Mais, en s’attaquant successivement à la hiérarchie des Frères, à ses ressources financières, à ses institutions sociales et à ses infrastructures médiatiques, le nouveau gouvernement a pratiquement réduit à néant ses capacités de mobilisation. Nombre de ses militants continuent malgré tout de se réunir en manifestant régulièrement dans les villes du pays, sous forme de rassemblements éphémères ou de chaînes humaines. Ceux-ci font alors l’objet d’une impitoyable chasse aux sorcières, menée depuis trois puissants bastions de l’ancien régime : le ministère de l’Intérieur et de la Police, la Justice et les médias.
Au cours de l’année écoulée, plus de 3.000 personnes ont ainsi trouvé la mort lors des manifestations et 17.000 autres ont été blessées ; notamment lors de la dispersion sanglante des sit-in des Frères musulmans, le 14 août 2013. Enfin, 2.590 leaders politiques et près de 20.000 Égyptiens ont été emprisonnés, soumis à la torture, phénomène endémique, en Égypte, hérité des régimes précédents.
La Justice constitue également un pilier majeur de la répression contre les partisans des Frères et les opposants, en appliquant strictement l’arsenal de lois liberticides votées pour faciliter l’action du gouvernement. La constitution de décembre 2013 est l’une des plus dures au monde en matière de lutte contre le terrorisme. Son article 237 accorde un mandat étendu au gouvernement : exprimé en des termes vagues, il lui permet d’établir une interprétation maximaliste laissant place à l’arbitraire dans la définition du « terrorisme ».
Tombés sous le coup de cet article depuis l’attentat contre un bâtiment de la police à Mansoura, les Frères musulmans ont vu des milliers de leurs partisans condamnés à de très lourdes peines, prononcées à l’issue de simulacres de procès. En mars, plus de 500 personnes avaient été condamnées à mort (leur peine a par la suite été commuée en prison à vie). 700 autres ont connu le même sort en avril. Considérées comme uniques dans l’histoire récente par Amnesty International, ces condamnations constituent également, selon l’ONU, « une violation des Droits de l’Homme ».

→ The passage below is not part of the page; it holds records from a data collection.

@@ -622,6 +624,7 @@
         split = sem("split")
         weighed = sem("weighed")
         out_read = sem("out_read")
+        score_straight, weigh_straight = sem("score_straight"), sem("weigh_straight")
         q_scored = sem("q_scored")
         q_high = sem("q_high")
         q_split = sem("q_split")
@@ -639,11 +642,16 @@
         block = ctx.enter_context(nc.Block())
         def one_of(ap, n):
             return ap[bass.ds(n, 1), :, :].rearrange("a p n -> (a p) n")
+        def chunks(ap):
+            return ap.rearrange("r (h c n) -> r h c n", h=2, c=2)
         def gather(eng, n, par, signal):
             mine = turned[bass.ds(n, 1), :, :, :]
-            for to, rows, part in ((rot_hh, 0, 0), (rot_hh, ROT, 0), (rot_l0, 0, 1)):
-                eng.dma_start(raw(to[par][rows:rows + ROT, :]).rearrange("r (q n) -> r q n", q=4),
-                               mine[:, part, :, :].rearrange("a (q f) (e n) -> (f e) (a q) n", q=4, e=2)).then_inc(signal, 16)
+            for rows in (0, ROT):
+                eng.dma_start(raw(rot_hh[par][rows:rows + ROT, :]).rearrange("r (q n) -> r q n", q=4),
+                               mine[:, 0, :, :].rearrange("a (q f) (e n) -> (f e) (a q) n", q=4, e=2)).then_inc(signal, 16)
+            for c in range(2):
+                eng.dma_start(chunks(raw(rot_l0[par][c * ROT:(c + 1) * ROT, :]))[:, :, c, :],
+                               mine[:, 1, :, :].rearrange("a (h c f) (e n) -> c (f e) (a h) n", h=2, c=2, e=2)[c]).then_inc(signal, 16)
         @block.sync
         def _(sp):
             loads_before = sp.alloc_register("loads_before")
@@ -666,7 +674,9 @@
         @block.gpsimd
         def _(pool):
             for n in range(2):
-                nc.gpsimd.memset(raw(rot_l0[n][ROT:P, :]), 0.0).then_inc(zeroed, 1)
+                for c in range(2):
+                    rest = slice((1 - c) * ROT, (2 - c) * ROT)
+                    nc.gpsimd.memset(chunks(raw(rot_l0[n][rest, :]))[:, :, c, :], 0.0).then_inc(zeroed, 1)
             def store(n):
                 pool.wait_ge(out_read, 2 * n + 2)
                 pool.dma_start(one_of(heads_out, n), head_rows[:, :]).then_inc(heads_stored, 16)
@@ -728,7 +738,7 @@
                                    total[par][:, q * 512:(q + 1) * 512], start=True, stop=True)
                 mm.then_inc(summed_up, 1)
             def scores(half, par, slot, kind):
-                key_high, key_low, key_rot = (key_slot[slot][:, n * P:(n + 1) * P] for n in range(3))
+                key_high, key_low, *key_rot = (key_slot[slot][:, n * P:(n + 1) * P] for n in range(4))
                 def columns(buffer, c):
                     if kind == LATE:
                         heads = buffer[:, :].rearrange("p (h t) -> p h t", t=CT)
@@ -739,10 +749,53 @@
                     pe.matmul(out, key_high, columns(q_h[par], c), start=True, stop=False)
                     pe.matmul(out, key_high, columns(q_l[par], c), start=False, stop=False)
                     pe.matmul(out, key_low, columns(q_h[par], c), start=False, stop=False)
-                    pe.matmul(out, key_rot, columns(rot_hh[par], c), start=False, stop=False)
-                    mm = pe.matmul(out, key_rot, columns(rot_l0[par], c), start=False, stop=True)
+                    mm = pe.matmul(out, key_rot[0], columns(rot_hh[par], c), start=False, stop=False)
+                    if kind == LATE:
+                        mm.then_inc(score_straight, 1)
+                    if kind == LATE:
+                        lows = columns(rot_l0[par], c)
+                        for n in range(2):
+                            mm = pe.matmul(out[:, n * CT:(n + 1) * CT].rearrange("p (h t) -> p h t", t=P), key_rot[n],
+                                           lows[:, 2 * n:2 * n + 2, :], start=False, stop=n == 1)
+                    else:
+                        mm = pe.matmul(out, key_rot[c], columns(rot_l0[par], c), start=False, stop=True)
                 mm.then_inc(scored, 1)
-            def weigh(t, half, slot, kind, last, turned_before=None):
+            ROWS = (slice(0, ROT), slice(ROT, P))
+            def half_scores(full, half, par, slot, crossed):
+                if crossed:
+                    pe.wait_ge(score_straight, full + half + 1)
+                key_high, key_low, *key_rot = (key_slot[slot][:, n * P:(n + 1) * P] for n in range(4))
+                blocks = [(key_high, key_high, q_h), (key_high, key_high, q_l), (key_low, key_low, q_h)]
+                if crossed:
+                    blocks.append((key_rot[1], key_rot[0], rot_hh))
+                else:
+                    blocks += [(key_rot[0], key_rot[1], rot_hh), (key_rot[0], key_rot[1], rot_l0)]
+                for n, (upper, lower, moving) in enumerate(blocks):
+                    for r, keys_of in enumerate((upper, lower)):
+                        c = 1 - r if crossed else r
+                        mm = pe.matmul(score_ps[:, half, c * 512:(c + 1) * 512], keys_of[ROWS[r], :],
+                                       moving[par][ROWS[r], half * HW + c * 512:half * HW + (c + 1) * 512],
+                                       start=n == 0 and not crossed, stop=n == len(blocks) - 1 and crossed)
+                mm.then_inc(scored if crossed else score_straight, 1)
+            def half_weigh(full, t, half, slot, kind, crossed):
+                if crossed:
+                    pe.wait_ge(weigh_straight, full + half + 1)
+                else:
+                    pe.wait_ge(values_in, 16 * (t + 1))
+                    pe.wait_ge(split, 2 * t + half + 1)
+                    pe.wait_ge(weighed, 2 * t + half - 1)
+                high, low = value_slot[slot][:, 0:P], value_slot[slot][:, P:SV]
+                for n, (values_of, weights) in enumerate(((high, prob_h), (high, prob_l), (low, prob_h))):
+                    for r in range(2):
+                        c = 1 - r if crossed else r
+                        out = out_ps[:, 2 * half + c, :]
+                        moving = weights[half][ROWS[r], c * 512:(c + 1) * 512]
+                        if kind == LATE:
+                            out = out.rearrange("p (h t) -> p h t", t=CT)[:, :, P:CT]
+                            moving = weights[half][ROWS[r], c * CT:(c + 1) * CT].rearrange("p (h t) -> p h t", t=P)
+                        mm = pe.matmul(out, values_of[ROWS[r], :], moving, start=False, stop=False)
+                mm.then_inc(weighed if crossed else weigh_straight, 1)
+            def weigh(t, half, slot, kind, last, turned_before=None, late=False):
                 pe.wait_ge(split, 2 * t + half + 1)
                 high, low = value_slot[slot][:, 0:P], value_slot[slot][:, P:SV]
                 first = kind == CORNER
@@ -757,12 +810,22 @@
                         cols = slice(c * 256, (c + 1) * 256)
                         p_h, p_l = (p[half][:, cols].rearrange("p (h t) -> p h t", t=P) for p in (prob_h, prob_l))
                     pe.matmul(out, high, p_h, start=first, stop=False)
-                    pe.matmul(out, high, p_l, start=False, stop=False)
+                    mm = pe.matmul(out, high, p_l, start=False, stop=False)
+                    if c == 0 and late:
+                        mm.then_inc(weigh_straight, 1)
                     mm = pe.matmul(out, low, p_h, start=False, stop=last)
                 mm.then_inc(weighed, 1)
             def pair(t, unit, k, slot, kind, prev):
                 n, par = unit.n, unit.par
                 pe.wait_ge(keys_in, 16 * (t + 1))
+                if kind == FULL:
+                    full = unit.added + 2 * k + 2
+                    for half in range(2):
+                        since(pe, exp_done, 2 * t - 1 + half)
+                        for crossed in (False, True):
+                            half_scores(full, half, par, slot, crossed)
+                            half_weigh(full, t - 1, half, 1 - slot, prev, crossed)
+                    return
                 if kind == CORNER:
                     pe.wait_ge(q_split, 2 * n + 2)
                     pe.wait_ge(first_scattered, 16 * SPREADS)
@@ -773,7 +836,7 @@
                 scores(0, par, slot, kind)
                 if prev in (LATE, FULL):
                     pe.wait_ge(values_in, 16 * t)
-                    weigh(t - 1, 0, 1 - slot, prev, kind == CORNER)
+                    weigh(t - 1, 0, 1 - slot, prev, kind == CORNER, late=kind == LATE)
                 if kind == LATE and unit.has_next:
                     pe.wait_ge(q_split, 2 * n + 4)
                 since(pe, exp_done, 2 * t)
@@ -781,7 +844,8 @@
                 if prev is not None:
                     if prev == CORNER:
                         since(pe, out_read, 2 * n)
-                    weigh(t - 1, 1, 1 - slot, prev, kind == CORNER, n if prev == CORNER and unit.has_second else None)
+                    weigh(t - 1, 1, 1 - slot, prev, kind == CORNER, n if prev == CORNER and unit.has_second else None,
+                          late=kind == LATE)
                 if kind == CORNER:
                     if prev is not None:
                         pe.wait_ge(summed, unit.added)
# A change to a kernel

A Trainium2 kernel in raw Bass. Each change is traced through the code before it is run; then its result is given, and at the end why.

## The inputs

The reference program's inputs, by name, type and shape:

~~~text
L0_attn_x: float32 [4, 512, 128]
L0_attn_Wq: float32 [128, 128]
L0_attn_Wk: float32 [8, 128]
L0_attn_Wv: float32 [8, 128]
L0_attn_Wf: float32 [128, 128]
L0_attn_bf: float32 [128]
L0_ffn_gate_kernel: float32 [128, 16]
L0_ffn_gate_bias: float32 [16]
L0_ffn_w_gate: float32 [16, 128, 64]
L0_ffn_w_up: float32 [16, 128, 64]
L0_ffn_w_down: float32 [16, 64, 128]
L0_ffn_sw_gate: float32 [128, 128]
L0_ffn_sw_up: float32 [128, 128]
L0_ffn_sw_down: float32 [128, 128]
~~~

Les médias égyptiens participent aussi très largement à la diabolisation de l’opposition au coup d’État. L’administration Morsi avait été relativement tolérante à l’égard d’une presse qui lui était pourtant majoritairement hostile. La censure qui s’est abattue au lendemain du coup d’État empêche depuis lors tout pluralisme des médias. Les chaînes de télévision et les journaux jugés proches des Frères musulmans ont été fermés. Plusieurs journalistes d’Al-Jazeera sont détenus dans les prisons égyptiennes, et ce depuis plusieurs mois. Ils sont accusés d’avoir propagé de fausses informations et d’appartenir à des groupes terroristes.
La presse écrite et les chaînes de télévision égyptiennes travaillent désormais ensemble à construire l’image de l’ennemi absolu, personnifié par les Frères musulmans, et présentent Al-Sissi en sauveur de la nation.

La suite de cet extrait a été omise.